Poland’s Catholic episcopate has chosen Tadeusz Wojda, the archbishop of Gdańsk, as its new head. He replaces the outgoing Stanisław Gądecki, who is standing down after ten years as president of the Polish Episcopal Conference (KEP), the central organ of the Catholic church in Poland.

Wojda will take over an institution widely seen to be in crisis following revelations of negligence in dealing with child sex abuse and accusations of political interference, especially regarding an unpopular near-total ban on abortion that was introduced in 2021.

Though over 90% of Poland’s population officially remain members of the Catholic church, recent years have seen significant declines in church attendance and the proportion of Poles who identify as Catholic.

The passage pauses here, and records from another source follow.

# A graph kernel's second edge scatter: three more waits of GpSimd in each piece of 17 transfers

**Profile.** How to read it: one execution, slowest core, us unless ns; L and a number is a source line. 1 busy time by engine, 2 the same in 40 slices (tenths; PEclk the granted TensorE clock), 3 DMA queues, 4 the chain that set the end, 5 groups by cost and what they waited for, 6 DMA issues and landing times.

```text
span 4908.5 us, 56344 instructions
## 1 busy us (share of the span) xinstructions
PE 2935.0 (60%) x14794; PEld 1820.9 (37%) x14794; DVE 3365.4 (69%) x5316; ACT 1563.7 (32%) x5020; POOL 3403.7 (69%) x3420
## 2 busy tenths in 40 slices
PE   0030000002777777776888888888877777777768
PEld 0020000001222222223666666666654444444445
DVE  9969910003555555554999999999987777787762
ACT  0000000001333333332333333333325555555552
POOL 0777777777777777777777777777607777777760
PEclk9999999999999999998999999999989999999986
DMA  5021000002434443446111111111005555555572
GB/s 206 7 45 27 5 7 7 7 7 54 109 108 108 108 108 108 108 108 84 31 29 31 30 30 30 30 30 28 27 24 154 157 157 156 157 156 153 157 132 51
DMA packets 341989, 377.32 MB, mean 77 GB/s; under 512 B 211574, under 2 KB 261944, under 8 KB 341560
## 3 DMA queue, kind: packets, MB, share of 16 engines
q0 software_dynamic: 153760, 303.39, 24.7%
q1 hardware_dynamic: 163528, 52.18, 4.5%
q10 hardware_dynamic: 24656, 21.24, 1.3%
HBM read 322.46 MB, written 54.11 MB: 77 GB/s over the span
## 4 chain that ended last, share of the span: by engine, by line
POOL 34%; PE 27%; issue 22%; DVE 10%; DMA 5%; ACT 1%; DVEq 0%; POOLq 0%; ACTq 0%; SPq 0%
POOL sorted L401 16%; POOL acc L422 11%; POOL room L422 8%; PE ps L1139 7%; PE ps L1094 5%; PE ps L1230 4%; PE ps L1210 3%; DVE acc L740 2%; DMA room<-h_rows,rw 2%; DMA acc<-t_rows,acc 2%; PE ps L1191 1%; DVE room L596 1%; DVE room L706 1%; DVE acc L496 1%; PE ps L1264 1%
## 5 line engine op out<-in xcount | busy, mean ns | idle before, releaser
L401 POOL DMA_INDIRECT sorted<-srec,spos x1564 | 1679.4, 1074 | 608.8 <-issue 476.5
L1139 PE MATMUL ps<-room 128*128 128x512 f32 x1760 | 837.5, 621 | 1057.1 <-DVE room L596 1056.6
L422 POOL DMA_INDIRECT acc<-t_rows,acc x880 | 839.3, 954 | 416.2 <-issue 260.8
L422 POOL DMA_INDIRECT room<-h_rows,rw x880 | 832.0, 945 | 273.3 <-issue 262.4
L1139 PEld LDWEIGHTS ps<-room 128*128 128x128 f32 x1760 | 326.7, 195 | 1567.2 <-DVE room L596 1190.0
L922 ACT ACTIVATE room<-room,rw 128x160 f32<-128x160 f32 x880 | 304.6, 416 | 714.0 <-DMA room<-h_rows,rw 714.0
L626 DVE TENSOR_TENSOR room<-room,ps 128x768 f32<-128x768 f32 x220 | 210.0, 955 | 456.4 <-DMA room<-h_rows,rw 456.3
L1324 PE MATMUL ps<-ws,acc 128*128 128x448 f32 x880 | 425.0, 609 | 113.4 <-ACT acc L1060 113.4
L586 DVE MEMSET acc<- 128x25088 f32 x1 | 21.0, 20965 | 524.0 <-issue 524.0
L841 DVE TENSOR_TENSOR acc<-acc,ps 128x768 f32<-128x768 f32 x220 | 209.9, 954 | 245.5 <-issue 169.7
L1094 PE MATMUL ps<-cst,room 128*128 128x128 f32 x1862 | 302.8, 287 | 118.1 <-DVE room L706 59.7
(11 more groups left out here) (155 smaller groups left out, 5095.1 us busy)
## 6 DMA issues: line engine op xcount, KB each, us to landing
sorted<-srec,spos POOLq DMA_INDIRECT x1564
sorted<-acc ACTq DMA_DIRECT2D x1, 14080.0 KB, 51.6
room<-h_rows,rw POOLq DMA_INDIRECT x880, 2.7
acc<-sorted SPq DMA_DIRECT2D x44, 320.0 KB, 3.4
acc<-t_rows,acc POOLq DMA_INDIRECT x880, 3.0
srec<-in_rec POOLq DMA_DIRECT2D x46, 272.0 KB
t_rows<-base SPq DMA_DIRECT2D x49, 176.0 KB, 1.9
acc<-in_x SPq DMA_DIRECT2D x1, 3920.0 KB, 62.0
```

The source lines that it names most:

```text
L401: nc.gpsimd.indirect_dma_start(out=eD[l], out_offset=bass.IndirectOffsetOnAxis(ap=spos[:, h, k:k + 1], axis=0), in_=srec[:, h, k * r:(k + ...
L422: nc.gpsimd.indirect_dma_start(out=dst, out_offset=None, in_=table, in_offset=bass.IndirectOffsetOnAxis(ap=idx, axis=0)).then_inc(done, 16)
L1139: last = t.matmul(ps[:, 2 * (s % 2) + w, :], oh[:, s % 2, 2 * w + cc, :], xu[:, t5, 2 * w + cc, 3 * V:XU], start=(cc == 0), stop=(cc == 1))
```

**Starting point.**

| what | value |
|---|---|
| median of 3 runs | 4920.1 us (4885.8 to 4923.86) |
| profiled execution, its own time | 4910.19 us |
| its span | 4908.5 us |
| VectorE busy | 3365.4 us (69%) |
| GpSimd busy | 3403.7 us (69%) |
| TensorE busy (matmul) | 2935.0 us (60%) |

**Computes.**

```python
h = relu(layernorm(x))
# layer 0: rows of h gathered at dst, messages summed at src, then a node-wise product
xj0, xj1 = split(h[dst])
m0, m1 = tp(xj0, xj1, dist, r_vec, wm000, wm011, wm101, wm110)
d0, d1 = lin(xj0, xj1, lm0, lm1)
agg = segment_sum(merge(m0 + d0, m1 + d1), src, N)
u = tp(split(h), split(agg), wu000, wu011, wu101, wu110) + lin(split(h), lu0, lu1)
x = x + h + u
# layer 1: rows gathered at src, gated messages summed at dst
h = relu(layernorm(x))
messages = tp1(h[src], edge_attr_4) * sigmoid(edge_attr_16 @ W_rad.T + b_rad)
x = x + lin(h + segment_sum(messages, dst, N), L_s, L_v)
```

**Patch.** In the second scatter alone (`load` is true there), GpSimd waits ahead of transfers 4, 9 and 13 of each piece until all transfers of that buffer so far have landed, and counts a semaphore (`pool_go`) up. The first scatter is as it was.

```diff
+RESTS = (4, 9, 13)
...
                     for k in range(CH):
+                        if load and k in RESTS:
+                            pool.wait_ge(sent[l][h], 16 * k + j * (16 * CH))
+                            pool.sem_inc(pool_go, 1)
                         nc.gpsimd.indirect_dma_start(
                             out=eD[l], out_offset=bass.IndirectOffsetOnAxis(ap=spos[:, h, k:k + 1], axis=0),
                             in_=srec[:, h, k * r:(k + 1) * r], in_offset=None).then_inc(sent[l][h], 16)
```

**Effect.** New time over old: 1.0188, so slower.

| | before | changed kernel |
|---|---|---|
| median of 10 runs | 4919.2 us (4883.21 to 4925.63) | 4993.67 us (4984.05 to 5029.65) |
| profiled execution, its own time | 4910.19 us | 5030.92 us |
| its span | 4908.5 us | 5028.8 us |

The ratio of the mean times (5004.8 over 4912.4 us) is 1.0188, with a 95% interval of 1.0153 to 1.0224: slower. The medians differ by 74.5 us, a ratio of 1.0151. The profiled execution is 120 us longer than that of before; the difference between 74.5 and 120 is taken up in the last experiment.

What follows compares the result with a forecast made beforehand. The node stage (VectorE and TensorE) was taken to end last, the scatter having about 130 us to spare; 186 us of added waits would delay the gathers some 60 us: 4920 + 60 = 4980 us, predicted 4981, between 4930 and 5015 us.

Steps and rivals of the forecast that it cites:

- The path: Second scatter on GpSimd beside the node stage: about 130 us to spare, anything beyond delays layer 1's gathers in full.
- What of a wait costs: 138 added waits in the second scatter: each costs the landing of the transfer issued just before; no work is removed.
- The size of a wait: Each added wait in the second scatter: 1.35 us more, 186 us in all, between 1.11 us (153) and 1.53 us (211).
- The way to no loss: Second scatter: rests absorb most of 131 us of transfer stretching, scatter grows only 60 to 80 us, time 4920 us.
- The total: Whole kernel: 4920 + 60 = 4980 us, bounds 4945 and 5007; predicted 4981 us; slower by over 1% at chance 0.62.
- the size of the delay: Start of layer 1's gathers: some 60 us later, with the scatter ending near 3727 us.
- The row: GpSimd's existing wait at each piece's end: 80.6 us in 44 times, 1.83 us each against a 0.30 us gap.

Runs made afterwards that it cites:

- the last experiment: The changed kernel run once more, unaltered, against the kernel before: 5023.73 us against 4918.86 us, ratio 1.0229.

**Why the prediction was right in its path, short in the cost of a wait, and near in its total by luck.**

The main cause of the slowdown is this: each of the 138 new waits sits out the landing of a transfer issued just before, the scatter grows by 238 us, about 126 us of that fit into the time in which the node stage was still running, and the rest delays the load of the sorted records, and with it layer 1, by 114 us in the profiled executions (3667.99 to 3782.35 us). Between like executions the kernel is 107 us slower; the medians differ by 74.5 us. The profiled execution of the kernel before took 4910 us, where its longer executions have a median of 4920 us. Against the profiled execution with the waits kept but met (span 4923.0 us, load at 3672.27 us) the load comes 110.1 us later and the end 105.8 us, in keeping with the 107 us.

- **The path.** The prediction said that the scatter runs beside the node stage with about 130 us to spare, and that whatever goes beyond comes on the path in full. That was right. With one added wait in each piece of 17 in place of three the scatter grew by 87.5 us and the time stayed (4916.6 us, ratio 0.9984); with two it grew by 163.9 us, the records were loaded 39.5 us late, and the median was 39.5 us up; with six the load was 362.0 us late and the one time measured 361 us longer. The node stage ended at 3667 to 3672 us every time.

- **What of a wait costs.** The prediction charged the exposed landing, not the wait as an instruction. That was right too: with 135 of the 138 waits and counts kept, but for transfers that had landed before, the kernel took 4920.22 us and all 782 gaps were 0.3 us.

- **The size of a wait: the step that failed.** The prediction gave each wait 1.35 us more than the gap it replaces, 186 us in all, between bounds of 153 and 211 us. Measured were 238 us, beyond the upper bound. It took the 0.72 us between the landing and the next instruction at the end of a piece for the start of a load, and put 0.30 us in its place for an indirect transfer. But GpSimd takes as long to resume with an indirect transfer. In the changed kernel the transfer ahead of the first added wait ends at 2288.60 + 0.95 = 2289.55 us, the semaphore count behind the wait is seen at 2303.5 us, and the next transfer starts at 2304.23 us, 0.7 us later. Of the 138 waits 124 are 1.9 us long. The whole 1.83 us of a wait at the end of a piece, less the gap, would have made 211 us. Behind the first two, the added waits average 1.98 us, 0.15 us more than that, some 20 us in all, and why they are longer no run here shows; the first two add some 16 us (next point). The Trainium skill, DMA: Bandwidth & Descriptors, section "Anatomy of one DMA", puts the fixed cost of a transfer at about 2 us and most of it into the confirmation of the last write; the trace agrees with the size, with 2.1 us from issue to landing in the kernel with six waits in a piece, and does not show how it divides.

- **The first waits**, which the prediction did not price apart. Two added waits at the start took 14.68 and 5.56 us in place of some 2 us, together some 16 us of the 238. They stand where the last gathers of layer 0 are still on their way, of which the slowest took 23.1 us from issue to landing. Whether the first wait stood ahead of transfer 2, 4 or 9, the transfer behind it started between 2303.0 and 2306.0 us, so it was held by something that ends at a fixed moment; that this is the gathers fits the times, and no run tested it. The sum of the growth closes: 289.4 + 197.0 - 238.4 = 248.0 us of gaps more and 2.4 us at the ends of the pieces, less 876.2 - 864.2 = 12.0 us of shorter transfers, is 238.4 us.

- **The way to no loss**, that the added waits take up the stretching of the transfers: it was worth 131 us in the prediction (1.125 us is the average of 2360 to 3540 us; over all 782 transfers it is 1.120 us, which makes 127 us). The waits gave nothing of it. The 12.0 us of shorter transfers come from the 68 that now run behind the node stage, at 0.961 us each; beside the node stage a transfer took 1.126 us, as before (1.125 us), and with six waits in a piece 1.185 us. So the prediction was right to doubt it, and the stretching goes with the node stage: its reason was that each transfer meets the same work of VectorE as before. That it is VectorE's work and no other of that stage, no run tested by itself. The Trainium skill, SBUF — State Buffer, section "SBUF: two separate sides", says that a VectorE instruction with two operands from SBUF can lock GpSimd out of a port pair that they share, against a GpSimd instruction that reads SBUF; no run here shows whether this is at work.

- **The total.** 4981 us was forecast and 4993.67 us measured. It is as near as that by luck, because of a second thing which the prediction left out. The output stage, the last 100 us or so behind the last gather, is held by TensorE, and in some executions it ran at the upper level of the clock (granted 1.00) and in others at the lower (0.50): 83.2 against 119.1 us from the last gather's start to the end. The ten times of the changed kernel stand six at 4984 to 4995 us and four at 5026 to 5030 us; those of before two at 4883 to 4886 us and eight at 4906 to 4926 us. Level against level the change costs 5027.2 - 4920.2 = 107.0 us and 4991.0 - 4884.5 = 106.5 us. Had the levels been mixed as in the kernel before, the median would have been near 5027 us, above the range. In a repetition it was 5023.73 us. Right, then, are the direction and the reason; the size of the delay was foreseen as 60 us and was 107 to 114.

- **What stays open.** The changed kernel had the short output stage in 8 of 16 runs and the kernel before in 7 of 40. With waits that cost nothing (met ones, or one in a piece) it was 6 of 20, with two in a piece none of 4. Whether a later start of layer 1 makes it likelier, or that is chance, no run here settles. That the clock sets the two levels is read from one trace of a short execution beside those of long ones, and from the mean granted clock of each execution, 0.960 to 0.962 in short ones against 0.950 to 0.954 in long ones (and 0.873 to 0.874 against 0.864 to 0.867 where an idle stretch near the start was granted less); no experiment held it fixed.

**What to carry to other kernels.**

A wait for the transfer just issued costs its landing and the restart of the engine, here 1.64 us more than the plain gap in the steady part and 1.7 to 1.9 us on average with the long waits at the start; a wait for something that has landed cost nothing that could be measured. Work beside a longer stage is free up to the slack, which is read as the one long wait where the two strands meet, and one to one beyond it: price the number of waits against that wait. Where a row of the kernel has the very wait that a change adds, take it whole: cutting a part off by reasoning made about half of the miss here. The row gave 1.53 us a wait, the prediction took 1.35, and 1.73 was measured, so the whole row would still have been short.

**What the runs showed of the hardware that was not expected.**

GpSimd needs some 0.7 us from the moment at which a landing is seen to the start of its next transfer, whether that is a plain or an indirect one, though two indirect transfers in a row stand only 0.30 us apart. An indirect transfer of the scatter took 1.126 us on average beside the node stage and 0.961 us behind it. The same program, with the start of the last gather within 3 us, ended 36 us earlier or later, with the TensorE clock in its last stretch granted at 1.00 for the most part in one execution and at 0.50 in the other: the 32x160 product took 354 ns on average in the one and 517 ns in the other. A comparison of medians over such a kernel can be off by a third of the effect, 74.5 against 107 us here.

Wojda’s election has been welcomed by a number of voices within the church. However, a leading Catholic commentator has called him “one of the worst possible choices” and argued that Wojda has himself shown negligence in dealing with sex abuse in the church.

On Friday morning, the KEP announced that the 67-year-old Wojda had been chosen as its new president in a secret vote by Poland’s 94 diocesan and auxiliary bishops. He will serve a five-year term in office with Józef Kupny, the archbishop of Wrocław, elected as his deputy.

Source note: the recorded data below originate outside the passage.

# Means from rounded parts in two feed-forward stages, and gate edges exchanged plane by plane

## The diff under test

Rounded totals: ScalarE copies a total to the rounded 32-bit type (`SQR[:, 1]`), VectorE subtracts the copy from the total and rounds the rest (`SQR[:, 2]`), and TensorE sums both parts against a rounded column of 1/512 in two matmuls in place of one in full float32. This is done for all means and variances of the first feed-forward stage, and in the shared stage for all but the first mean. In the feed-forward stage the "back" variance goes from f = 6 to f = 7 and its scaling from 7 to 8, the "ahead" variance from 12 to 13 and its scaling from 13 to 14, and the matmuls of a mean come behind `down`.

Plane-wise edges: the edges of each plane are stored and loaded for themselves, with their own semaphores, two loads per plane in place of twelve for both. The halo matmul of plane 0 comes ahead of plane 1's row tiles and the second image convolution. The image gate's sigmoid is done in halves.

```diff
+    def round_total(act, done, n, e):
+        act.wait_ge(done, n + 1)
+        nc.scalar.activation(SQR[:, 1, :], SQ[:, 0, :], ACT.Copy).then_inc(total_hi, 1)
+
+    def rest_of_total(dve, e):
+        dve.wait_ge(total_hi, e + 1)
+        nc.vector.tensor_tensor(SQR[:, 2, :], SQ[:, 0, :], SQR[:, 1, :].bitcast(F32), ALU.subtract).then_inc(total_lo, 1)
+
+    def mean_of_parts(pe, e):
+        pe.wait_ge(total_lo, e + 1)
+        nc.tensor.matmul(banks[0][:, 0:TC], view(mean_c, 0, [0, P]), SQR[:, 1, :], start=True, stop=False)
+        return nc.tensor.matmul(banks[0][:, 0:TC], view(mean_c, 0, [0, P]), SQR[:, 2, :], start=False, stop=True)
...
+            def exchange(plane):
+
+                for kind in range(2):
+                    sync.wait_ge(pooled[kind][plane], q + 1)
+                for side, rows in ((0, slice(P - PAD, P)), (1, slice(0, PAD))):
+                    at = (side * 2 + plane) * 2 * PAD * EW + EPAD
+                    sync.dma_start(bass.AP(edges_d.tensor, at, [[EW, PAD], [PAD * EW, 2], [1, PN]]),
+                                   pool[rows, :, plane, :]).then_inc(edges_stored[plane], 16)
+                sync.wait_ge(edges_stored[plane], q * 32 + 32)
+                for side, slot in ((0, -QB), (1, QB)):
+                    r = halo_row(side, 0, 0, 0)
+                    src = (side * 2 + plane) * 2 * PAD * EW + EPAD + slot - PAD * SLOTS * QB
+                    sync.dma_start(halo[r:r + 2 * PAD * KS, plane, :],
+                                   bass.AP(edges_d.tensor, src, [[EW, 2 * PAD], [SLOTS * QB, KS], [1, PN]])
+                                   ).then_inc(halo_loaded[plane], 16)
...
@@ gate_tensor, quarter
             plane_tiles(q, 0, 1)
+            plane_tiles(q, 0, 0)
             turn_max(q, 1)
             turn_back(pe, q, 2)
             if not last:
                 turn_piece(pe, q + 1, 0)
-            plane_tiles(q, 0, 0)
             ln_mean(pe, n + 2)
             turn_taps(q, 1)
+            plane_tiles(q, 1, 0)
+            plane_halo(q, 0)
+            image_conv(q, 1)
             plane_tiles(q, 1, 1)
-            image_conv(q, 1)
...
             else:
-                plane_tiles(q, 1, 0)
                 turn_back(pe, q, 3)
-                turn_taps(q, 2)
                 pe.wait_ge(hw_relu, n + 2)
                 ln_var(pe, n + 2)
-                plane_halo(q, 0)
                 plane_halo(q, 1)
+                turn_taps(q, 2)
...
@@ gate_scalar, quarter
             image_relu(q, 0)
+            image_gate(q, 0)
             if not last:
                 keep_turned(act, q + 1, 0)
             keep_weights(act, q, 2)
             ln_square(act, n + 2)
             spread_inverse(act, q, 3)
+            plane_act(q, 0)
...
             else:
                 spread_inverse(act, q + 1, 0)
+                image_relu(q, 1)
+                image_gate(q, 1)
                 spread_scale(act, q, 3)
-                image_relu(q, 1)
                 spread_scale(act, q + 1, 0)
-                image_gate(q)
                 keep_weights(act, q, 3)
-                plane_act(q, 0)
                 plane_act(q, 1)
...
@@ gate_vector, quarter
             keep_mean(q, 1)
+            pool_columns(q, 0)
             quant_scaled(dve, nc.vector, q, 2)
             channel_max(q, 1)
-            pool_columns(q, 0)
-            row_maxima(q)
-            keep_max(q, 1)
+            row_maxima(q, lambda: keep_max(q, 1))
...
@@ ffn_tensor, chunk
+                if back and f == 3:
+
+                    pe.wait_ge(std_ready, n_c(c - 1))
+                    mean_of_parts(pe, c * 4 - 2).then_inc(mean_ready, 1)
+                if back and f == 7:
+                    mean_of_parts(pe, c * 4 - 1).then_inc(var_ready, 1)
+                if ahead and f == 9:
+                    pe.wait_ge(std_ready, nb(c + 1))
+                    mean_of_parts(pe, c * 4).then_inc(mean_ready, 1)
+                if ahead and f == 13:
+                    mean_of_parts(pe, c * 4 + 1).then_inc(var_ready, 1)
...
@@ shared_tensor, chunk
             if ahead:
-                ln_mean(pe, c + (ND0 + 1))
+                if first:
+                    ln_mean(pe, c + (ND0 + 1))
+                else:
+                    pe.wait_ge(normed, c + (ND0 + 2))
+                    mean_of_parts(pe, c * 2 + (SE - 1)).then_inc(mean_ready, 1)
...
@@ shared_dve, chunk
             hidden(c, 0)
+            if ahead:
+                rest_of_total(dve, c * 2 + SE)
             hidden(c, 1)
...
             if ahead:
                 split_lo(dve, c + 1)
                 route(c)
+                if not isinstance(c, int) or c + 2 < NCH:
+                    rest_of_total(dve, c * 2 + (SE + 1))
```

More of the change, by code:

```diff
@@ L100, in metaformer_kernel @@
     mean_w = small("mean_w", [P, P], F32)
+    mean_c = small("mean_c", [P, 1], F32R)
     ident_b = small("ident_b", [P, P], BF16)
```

They replace Gądecki and his deputy, Marek Jędraszewski, who had both served two five-year terms, the maximum permitted. During their decade in office, the pair were seen to have moved the church more closely in line with the conservative Law and Justice (PiS) party that ruled Poland from 2015 to 2023.

Wojda became archbishop of Gdańsk in 2021, replacing Sławoj Leszek Głódź, who had left amid accusations of failing to take action against priests accused of sex abuse, as well as of bullying subordinates and living a lavish lifestyle at the church’s expense. Głódź was disciplined by the Vatican in 2021.

At the time of writing, Wojda had not yet commented on his election nor his plans for his tenure.

The selection of Wojda was criticised by a prominent Catholic commentator and journalist, Tomasz Terlikowski, who has been highly critical of the church hierarchy in recent years, especially over its response to revelations of child sex abuse by clergy.

He told news website Wirtualna Polska that Wojda was “one of the worst possible choices”. He is “a classic hierarch without any qualities, a compromise candidate who is supposed to please everyone and does not present a clear line,” added Terlikowski, speaking to broadcaster RMF.

The journalist also said that his sources tell him that Wojda “does not handle sex abuse cases properly” and indeed that Gdańsk “is one of the most problematic dioceses in this matter”.

“An archbishop who helps perpetrators, not victims, has become the new chairman of the KEP,” tweeted Terlikowski, saying that the decision shows “what the episcopate thinks about victims and the protection of minors”.

Szymon Piegza, a journalist at news website Onet whose work has focused on the church, like Terlikowski believes that Wojda is a compromise candidate who will continue Gądecki’s approach of trying to balance the different factions within the Polish church.

Piotr Sikora, writing for liberal Catholic weekly Tygodnik Powszechny, wrote that the selection of a low-profile figure like Wojda “will probably result in further marginalisation of the importance of the episcopate”.

Many commentators have also noted that Wojda has been outspoken in his anti-LGBT rhetoric. In 2020, while archbishop of Białystok, he expressed opposition to the city’s first ever pride march, saying that Poland “reeks of the sin of homosexuality”.

He encouraged people to sign petitions calling for the march to be banned. It eventually went ahead, but was violently attacked by nationalist protesters. Wojda condemned those attacks.

Voices within the church today welcomed Wojda’s appointment. Henryk Zieliński, a priest and editor of Catholic weekly Idziemy, said he was “very happy” with the choice and that Wojda has a “vision that the church in Poland needs right now”.

He is a man who can “meet the challenges of modern times” by combining “a conservative attitude when it comes to…remaining faithful to the Gospel” but with “dynamism in preaching this Gospel”, Zieliński told news website wPolityce.

Mirosław Kalinowski, a priest and rector of the Catholic University of Lublin (KUL), also welcomed Wojda’s appointment but warned that he faces “enormous challenges” that “require decisive strategic action, far-sightedness, but also prudence, responsibility and fidelity to the Gospel”.